Japan is an unusual example because most job opportunities are in a handful of areas. You can get impossibly cheap properties in the countryside but there are few jobs or young people. Properties in the city keep getting more expensive because of demand and because building codes are constantly evolving to keep up with new developments in earthquake protection. There are older urban properties available for cheap outside of trendy areas, but the cost of renovation is often too high to be worth it. There’s also a cultural stigma around older properties.
We don't need to. The population growth in the Western world is mostly over, the US will likely peak at barely +10% to the current population numbers. Europe is likely already at or near the peak number.
And Tokyo managed to get a bubble within a country with a _falling_ population. Not just stagnant like in Europe, but actually numerically decreasing.
> Halting growth in one area just displaces it.
That's EXACTLY what we need. The US already has 1.1 houses per household, except that they are not where the demand is.
So the fix is to shift the demand, not try to satisfy it.
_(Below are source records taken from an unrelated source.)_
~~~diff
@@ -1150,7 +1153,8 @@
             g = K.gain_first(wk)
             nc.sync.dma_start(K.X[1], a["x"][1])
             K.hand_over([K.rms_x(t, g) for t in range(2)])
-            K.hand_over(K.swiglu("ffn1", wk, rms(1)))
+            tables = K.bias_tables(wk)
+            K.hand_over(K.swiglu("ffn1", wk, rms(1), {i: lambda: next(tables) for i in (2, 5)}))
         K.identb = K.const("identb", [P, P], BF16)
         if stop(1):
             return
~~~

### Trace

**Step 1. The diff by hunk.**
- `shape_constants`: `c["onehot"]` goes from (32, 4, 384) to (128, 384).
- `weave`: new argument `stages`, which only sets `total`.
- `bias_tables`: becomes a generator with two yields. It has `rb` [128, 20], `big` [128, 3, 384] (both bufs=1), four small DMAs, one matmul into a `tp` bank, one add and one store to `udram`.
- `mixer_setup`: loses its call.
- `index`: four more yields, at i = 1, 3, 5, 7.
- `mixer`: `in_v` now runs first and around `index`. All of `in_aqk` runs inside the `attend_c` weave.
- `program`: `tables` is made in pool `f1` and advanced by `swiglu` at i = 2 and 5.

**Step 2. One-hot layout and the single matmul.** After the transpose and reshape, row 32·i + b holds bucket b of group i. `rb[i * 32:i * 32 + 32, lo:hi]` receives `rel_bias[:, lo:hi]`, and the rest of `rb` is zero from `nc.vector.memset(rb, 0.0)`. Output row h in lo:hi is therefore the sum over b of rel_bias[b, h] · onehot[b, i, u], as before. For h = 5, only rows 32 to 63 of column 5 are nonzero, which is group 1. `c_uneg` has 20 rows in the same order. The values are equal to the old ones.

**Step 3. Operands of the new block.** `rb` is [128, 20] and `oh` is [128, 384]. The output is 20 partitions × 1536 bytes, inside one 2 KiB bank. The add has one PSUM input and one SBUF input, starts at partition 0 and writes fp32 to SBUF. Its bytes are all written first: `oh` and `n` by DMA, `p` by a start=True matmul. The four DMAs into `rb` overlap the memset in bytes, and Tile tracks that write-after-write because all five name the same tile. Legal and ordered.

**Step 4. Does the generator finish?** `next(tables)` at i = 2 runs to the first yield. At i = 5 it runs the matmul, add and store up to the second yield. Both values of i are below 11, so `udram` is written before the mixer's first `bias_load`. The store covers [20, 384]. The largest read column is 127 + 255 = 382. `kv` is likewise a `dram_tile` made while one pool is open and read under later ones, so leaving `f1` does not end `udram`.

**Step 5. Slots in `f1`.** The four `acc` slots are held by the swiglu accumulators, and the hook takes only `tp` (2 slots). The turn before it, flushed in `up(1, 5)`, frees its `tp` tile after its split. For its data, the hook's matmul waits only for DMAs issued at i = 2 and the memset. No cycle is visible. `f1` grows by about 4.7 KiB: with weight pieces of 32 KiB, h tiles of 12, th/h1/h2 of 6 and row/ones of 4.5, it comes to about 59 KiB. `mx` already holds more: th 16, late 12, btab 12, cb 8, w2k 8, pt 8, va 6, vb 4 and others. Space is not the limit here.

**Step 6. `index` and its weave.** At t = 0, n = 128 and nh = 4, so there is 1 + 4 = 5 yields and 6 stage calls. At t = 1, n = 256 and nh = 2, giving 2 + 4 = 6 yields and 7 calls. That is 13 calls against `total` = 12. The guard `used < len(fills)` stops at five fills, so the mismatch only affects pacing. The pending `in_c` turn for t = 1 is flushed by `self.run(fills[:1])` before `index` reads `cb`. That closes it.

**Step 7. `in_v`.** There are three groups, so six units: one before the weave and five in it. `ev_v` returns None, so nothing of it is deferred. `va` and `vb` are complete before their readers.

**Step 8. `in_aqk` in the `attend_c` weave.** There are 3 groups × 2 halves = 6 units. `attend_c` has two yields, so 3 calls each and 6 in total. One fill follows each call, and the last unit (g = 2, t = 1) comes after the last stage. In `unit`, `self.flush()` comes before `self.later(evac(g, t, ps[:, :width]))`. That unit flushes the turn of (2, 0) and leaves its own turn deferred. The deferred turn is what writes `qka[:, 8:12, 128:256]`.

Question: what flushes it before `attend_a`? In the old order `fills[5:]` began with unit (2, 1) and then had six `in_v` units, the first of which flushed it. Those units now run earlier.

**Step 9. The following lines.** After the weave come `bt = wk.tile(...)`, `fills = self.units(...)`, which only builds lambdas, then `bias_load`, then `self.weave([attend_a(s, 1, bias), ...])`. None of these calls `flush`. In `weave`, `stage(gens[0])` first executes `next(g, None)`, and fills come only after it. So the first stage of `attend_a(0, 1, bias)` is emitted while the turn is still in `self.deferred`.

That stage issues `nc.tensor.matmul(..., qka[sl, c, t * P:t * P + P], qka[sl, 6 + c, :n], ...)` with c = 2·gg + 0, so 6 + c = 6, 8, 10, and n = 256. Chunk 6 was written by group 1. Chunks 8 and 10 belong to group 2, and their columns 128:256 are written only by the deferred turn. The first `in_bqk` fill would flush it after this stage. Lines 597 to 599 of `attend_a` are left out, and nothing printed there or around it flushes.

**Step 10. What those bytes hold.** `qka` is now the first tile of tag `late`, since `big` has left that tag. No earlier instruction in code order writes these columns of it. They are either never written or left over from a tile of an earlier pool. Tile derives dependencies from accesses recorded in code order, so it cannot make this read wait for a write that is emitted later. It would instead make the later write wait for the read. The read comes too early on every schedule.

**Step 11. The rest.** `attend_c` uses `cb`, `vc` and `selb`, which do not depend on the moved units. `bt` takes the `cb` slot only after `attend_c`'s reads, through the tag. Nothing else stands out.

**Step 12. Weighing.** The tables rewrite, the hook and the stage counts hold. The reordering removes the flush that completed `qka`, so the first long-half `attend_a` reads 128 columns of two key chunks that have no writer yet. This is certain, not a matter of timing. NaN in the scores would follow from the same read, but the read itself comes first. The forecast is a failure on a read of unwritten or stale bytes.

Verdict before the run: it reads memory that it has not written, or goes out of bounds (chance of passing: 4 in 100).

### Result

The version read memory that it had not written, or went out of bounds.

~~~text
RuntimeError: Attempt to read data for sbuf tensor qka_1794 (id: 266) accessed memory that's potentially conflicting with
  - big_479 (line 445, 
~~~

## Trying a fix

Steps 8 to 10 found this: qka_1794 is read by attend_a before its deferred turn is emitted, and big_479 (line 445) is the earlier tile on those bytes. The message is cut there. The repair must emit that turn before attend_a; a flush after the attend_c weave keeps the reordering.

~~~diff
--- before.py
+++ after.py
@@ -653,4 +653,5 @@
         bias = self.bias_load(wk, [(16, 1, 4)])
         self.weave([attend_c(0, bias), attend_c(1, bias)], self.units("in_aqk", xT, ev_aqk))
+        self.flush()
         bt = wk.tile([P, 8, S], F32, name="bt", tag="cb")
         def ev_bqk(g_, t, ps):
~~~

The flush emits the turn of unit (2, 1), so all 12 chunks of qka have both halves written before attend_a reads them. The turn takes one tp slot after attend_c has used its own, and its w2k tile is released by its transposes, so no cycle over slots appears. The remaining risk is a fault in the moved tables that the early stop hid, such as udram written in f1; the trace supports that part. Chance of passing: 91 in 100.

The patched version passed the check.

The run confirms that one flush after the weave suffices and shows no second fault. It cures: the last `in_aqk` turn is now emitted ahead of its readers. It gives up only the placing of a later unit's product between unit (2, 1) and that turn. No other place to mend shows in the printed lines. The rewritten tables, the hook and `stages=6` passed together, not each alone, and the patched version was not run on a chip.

Ironically, this is exactly the same method that urbanists propose to fight congestion: instead of just adding more lanes to busy roads, you shift people to other modes of transportation.
How can this be done? Exactly like we did it with pollution: tax negative externalities, incentivize clean technology. For cities: tax dense office space (cap-and-trade can also work), incentivize work-from-home, incentivize offices in less dense cities, etc.
This doesn't even have to be a huge policy shift.
If the combination of AI, declining returns on service and knowledge-based work, and national security priorities create a resurgence in manufacturing then factory towns may make a comeback.
During the pandemic, some research had shown that something like 70-80% of jobs can be remote.
The kicker is that remote work is less efficient. So in the long run and on average, companies with in-office jobs outperform fully remote companies. This is just like the situation with pollution: a company that spends money on waste recovery is less competitive than a company that can just dump toxic sludge into a nearby river.
And just like with pollution, centralized regulatory changes are needed so that all companies are affected similarly.
> The policies you suggest also seem difficult politically since most environmentalists seem to want more density, not less.
Yet they are misguided because they keep looking at the very tip of an iceberg. It's just one example out of many (see: nuclear power plants).
To give an example, light rail is more efficient than individual EVs. So it's great that Seattle is building light rail, right? It'll result in fewer "headline" CO2 emissions.
But then you realize that Seattle is going to spend $180B ("B", as in "billion") to build about 50 miles of tracks. It's more than the yearly GDP of 130 countries! All these resources could have been spent on something else, perhaps on building more renewable generation.